>>>>

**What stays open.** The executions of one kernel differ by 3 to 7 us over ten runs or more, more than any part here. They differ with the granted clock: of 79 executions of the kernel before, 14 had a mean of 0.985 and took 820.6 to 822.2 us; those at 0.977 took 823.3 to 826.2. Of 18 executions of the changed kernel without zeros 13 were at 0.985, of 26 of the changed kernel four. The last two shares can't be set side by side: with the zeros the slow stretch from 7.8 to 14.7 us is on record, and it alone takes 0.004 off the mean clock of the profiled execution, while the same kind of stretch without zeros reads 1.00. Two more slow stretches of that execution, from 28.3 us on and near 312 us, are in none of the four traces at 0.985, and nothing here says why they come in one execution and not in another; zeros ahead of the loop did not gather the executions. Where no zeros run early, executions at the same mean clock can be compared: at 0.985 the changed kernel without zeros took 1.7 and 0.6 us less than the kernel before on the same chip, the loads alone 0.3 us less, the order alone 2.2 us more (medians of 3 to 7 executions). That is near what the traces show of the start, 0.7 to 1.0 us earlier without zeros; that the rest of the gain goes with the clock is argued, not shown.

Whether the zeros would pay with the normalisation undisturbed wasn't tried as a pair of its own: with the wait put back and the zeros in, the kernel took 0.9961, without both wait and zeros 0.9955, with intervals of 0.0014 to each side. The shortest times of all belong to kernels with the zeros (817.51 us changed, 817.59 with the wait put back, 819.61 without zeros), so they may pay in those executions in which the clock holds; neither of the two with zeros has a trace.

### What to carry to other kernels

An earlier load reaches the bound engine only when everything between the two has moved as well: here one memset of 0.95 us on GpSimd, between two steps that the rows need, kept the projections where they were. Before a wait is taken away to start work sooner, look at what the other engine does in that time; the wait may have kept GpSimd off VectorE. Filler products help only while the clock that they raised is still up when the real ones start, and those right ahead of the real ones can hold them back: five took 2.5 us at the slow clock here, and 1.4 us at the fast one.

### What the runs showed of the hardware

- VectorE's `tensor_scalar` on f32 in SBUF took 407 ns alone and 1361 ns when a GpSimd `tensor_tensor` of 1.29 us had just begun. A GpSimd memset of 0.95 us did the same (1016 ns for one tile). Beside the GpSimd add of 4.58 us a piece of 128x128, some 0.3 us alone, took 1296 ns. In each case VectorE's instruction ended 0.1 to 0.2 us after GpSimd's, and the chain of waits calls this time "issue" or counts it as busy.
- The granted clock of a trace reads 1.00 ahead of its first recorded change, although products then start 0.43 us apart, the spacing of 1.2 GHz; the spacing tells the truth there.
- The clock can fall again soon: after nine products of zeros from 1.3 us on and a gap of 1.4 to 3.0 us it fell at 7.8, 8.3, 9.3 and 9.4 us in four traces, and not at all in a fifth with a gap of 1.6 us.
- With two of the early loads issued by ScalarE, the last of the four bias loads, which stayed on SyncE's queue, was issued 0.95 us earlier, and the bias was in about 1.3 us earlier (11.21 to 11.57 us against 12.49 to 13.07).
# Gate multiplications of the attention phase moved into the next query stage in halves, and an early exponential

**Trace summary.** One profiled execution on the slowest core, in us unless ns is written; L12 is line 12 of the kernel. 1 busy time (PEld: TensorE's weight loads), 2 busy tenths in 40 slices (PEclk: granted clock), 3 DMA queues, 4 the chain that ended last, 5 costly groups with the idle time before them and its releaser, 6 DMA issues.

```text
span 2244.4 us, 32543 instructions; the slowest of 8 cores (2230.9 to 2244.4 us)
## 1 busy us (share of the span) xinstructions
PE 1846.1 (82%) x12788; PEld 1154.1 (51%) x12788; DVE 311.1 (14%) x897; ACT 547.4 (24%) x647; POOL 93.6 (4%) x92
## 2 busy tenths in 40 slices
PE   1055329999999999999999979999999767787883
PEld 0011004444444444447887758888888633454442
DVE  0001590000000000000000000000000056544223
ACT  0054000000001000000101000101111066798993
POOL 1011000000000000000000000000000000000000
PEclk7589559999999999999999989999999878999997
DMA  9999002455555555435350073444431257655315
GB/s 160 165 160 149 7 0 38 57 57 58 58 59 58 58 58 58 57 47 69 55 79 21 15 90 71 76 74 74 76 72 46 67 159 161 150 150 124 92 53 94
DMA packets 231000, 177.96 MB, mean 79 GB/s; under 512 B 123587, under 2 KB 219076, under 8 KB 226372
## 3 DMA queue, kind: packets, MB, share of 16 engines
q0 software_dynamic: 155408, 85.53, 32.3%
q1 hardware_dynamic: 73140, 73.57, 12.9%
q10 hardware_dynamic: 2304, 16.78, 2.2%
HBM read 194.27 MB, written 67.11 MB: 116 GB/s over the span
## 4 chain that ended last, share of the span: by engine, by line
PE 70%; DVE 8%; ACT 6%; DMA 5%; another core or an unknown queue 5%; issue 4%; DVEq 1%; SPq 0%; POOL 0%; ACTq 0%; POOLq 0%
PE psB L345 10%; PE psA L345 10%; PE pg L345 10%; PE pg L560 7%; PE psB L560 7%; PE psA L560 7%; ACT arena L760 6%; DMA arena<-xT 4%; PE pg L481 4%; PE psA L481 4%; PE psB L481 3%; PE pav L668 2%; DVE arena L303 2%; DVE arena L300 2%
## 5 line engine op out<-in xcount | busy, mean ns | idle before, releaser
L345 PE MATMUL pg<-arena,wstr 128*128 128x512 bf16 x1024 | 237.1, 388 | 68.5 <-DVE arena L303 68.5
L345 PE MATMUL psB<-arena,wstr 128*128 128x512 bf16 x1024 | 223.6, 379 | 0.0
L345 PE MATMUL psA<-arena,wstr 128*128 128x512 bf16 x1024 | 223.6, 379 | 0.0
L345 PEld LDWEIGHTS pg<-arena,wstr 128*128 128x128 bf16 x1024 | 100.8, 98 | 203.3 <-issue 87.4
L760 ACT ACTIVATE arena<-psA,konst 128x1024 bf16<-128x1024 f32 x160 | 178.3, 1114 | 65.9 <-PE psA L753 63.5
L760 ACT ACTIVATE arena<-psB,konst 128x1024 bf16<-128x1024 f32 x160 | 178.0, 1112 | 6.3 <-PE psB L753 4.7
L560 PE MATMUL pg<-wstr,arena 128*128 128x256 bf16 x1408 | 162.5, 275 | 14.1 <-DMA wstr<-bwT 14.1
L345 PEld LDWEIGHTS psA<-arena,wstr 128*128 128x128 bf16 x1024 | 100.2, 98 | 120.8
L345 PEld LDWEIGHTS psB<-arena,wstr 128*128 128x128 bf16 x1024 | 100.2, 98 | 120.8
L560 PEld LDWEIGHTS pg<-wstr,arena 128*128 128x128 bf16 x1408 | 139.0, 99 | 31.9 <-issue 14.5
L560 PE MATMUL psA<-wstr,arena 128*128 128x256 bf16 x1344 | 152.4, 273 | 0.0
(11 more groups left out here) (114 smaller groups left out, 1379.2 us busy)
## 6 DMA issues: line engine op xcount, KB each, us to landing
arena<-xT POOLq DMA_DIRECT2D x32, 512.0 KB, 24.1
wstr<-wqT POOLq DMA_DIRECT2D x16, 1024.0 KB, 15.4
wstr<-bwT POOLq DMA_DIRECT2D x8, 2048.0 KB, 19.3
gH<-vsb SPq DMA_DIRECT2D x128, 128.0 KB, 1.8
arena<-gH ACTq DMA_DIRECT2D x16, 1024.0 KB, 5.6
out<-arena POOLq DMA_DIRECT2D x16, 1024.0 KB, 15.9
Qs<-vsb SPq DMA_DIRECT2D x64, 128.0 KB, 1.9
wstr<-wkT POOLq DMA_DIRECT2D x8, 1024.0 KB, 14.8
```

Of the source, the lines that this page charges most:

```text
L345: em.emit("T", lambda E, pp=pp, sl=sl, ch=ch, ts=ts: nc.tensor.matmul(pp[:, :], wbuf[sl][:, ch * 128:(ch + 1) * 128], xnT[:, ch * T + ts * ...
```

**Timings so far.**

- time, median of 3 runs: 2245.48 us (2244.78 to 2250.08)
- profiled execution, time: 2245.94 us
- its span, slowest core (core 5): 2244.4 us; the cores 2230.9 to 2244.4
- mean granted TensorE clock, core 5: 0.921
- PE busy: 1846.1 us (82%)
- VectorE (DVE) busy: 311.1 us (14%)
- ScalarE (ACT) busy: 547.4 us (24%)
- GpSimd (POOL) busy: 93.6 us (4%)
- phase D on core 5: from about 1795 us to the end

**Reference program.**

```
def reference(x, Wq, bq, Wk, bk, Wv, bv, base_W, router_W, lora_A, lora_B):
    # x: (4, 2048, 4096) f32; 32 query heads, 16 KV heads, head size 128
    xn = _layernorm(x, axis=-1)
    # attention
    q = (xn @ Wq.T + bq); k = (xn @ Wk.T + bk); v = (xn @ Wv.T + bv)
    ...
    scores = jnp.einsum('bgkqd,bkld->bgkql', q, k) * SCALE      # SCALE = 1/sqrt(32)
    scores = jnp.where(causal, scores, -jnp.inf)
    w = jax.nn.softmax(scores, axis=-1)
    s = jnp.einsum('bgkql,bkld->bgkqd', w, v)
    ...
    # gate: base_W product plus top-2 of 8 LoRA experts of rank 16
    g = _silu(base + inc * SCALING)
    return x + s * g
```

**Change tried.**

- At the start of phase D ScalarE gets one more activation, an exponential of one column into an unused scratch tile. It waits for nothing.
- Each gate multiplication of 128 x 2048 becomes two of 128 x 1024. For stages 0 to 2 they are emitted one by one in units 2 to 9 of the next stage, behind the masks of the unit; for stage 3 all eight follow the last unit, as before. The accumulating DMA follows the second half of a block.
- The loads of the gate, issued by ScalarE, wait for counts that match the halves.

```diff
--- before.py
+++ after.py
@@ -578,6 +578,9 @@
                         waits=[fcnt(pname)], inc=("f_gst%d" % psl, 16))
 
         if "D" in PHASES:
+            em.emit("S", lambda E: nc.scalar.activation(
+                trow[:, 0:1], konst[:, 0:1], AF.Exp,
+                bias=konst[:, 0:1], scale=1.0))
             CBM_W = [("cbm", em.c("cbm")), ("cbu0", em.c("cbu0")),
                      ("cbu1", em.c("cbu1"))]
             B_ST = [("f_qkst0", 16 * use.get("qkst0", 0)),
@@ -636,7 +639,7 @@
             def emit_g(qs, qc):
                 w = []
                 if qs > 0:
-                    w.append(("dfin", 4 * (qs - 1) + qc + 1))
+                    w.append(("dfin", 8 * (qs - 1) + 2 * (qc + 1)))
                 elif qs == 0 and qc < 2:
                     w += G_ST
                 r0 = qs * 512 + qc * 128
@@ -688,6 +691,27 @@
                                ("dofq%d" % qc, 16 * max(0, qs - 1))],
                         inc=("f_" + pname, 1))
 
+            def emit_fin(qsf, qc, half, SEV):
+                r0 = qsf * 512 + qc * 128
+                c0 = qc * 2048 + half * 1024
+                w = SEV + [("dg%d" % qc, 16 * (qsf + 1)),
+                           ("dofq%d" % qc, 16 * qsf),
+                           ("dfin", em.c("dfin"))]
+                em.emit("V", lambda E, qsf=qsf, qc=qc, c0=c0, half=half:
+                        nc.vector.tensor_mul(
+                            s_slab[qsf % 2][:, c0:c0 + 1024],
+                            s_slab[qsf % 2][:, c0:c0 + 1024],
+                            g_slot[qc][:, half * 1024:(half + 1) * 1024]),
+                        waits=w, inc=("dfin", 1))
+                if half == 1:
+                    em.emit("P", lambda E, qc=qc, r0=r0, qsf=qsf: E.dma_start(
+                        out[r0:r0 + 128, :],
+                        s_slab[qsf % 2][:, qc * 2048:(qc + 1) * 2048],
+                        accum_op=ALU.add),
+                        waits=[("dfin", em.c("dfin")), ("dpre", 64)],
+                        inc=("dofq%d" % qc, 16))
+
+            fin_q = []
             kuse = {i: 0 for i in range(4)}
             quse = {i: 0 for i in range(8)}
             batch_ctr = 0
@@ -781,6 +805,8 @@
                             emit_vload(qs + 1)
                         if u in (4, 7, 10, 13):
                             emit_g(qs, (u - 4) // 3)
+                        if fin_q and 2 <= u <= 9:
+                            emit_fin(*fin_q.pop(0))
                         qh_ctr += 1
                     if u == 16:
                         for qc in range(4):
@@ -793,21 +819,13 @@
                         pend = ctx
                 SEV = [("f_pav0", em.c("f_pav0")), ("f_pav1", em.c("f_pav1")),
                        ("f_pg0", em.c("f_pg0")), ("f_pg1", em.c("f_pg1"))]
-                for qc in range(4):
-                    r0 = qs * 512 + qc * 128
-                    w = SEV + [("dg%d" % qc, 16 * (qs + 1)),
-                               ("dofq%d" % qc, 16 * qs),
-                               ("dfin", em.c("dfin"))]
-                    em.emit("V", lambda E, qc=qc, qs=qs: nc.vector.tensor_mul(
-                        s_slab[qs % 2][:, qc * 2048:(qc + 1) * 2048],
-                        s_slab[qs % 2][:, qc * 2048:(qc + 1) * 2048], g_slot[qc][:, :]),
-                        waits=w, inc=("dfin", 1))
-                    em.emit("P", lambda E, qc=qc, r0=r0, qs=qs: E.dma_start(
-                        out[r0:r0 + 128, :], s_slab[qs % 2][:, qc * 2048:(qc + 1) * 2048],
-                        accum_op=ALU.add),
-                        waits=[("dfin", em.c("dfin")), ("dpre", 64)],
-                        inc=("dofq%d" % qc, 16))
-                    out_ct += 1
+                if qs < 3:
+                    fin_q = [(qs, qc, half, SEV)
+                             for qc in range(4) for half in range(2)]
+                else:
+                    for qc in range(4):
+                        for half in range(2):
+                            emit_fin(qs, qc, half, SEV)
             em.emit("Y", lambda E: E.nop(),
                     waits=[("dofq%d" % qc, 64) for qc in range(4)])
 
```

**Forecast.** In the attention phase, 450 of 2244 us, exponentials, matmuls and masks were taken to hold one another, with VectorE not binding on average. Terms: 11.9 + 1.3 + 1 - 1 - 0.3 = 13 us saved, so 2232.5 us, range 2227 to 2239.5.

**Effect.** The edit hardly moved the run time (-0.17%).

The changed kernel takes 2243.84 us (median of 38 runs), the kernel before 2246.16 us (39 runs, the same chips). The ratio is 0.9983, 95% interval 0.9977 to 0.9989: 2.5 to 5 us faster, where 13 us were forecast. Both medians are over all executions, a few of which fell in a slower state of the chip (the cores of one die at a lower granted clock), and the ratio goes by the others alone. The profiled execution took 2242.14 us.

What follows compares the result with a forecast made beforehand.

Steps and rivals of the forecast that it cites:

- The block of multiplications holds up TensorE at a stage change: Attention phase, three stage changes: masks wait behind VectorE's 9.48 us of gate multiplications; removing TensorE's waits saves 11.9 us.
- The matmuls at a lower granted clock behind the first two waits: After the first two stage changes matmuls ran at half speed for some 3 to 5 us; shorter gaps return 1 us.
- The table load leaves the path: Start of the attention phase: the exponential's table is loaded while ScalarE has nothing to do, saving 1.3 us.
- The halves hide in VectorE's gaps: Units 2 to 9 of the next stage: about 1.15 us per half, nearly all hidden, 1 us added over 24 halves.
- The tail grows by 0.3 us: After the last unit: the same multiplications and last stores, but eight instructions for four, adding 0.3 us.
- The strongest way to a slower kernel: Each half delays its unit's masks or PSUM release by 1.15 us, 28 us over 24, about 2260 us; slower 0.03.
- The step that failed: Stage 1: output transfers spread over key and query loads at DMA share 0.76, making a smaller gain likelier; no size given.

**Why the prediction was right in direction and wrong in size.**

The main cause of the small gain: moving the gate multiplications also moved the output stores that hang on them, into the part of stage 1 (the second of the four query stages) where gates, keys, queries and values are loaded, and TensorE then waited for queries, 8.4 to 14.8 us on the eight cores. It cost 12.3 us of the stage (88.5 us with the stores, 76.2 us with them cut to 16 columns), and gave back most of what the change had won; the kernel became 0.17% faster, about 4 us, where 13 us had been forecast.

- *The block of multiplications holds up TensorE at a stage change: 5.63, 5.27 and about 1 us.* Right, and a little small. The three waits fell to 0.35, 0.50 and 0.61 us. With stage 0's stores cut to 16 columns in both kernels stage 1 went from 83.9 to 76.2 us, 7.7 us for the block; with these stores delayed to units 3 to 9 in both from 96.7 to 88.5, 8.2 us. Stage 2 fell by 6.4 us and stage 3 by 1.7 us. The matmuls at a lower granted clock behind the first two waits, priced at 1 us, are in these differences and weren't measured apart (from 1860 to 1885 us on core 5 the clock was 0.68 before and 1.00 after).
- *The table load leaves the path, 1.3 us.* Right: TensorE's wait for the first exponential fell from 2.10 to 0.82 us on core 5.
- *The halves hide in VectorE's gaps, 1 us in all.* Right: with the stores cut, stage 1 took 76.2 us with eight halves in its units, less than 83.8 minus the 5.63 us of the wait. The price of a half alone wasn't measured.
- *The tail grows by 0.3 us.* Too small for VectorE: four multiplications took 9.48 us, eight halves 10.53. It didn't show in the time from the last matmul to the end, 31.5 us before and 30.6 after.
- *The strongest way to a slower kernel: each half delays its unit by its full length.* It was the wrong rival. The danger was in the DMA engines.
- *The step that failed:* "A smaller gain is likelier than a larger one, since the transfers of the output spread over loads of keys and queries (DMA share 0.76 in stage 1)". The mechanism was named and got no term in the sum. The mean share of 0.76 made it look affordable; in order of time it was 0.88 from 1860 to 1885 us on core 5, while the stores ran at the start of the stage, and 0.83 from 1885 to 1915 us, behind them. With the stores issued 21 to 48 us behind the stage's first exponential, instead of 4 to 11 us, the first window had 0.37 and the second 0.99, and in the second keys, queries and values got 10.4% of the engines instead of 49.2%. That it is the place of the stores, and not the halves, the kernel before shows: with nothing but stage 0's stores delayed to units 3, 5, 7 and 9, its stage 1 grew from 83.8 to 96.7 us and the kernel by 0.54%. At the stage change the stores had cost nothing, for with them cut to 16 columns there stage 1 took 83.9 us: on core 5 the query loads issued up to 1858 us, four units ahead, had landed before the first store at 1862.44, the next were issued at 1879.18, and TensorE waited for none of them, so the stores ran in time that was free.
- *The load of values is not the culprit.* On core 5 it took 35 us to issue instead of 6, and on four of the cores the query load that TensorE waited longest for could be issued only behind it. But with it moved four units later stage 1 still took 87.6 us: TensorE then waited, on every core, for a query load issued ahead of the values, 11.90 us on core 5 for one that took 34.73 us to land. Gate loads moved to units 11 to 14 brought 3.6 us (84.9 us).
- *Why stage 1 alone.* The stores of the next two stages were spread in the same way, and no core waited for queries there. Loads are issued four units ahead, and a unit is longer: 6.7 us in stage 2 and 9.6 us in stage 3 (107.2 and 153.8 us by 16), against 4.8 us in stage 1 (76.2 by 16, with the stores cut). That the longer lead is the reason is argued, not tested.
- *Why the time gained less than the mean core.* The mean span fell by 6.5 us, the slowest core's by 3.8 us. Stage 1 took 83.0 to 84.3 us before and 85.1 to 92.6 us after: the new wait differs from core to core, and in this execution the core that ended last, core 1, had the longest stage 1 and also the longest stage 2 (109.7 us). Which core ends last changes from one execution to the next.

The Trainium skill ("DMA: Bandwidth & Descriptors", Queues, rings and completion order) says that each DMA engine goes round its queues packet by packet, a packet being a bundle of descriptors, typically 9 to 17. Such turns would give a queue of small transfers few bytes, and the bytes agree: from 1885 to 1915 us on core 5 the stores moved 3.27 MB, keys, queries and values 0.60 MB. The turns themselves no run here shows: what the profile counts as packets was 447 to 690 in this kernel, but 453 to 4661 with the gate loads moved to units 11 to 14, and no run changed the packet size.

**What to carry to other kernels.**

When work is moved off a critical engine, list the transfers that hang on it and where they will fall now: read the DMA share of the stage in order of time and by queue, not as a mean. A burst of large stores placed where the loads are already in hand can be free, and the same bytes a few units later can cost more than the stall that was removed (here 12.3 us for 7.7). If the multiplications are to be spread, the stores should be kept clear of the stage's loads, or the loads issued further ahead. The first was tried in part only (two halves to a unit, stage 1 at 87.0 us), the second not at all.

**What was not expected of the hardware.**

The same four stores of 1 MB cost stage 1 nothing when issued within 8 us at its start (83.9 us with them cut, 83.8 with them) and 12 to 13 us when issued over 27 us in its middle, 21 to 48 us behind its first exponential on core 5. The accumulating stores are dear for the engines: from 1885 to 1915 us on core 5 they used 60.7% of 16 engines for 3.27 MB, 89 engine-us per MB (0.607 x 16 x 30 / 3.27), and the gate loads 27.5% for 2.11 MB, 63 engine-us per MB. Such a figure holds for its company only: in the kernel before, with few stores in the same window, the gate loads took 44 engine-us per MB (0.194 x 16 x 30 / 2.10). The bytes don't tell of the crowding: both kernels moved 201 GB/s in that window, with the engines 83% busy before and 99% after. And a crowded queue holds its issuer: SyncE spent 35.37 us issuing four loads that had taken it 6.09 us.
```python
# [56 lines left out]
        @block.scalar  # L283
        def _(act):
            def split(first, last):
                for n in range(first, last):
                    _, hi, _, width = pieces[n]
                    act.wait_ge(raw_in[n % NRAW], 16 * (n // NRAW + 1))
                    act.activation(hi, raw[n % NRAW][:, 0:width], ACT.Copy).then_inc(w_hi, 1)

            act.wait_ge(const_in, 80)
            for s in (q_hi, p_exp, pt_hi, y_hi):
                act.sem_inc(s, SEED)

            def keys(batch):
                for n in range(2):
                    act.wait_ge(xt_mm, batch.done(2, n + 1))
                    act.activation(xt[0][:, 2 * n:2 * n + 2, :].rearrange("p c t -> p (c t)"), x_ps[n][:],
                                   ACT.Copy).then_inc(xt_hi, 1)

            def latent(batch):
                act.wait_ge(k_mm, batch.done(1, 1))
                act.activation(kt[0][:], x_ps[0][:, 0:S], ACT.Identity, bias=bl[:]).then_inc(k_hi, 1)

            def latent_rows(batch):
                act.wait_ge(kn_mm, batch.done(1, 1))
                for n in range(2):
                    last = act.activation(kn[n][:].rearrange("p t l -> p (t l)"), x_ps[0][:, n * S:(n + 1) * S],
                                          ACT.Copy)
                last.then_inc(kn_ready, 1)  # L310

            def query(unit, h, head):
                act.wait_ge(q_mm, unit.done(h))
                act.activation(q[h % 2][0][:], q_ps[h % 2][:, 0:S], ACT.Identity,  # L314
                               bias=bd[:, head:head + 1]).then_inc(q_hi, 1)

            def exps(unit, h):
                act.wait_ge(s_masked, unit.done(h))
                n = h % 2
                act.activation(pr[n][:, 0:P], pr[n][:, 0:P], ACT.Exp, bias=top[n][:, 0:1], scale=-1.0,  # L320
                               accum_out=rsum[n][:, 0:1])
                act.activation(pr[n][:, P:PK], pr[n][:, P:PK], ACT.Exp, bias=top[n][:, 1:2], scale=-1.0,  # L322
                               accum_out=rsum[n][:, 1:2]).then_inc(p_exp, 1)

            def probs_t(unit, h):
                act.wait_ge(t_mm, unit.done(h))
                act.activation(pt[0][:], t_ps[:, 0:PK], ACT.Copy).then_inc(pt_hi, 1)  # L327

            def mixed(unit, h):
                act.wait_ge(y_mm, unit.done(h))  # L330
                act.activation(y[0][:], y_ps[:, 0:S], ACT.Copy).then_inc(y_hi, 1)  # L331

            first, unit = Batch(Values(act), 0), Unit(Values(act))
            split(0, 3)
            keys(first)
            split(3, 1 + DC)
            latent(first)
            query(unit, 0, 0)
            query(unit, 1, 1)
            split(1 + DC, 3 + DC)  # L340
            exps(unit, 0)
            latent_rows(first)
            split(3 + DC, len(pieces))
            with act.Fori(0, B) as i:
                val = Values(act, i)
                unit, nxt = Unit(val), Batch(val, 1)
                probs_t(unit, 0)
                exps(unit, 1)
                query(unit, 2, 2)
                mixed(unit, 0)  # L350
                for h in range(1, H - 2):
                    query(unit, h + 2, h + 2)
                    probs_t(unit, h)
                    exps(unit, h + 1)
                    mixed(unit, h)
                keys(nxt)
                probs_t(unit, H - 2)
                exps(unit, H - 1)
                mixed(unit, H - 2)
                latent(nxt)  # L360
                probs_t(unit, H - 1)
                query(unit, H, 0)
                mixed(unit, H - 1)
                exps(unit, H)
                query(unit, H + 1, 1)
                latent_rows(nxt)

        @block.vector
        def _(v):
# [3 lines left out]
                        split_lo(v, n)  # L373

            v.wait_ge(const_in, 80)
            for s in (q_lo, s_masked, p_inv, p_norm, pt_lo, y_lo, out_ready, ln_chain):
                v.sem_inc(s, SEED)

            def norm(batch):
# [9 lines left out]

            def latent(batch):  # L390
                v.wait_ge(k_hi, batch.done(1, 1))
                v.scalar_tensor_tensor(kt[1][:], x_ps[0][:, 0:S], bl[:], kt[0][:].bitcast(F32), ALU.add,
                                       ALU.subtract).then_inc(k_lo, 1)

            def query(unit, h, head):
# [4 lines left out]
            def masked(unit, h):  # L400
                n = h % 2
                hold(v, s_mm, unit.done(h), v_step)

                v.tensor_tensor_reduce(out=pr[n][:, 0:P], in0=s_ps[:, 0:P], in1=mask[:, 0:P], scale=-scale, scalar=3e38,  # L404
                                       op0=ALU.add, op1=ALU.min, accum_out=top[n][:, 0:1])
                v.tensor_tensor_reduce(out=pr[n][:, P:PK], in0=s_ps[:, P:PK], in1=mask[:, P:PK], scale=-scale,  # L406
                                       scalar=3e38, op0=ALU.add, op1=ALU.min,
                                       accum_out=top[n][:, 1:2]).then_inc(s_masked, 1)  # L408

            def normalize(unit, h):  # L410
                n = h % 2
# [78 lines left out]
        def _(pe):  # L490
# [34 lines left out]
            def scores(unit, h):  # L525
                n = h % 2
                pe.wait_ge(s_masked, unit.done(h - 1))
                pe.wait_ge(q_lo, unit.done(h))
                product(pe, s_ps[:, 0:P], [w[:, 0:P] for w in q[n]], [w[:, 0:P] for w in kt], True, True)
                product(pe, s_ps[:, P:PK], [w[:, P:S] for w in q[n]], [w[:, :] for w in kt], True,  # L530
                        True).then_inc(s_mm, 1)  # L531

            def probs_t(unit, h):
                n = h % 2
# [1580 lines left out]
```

<<<<

ACTIVITY
Please report every line in the entries above that holds the string "Such".

OUTPUT BELOW
The Trainium skill ("DMA: Bandwidth & Descriptors", Queues, rings and completion order) says that each DMA engine goes round its queues packet by packet, a packet being a bundle of descriptors, typically 9 to 17. Such turns would give a queue of small transfers few bytes, and the bytes agree: from 1885 to 1915 us on core 5 the stores moved 3.27 MB, keys, queries and values 0.60 MB. The turns themselves no run here shows: what the profile counts as packets was 447 to 690 in this kernel, but 453 to 4661 with the gate loads moved to units 11 to 14, and no run changed the packet size.
The same four stores of 1 MB cost stage 1 nothing when issued within 8 us at its start (83.9 us with them cut, 83.8 with them) and 12 to 13 us when issued over 27 us in its middle, 21 to 48 us behind its first exponential on core 5. The accumulating stores are dear for the engines: from 1885 to 1915 us on core 5 they used 60.7% of 16 engines for 3.27 MB, 89 engine-us per MB (0.607 x 16 x 30 / 3.27), and the gate loads 27.5% for 2.11 MB, 63 engine-us per MB. Such a figure holds for its company only: in the kernel before, with few stores in the same window, the gate loads took 44 engine-us per MB (0.194 x 16 x 30 / 2.10). The bytes don't tell of the crowding: both kernels moved 201 GB/s in that window, with the engines 83% busy before and 99% after. And a crowded queue holds its issuer: SyncE spent 35.37 us issuing four loads that had taken it 6.09 us.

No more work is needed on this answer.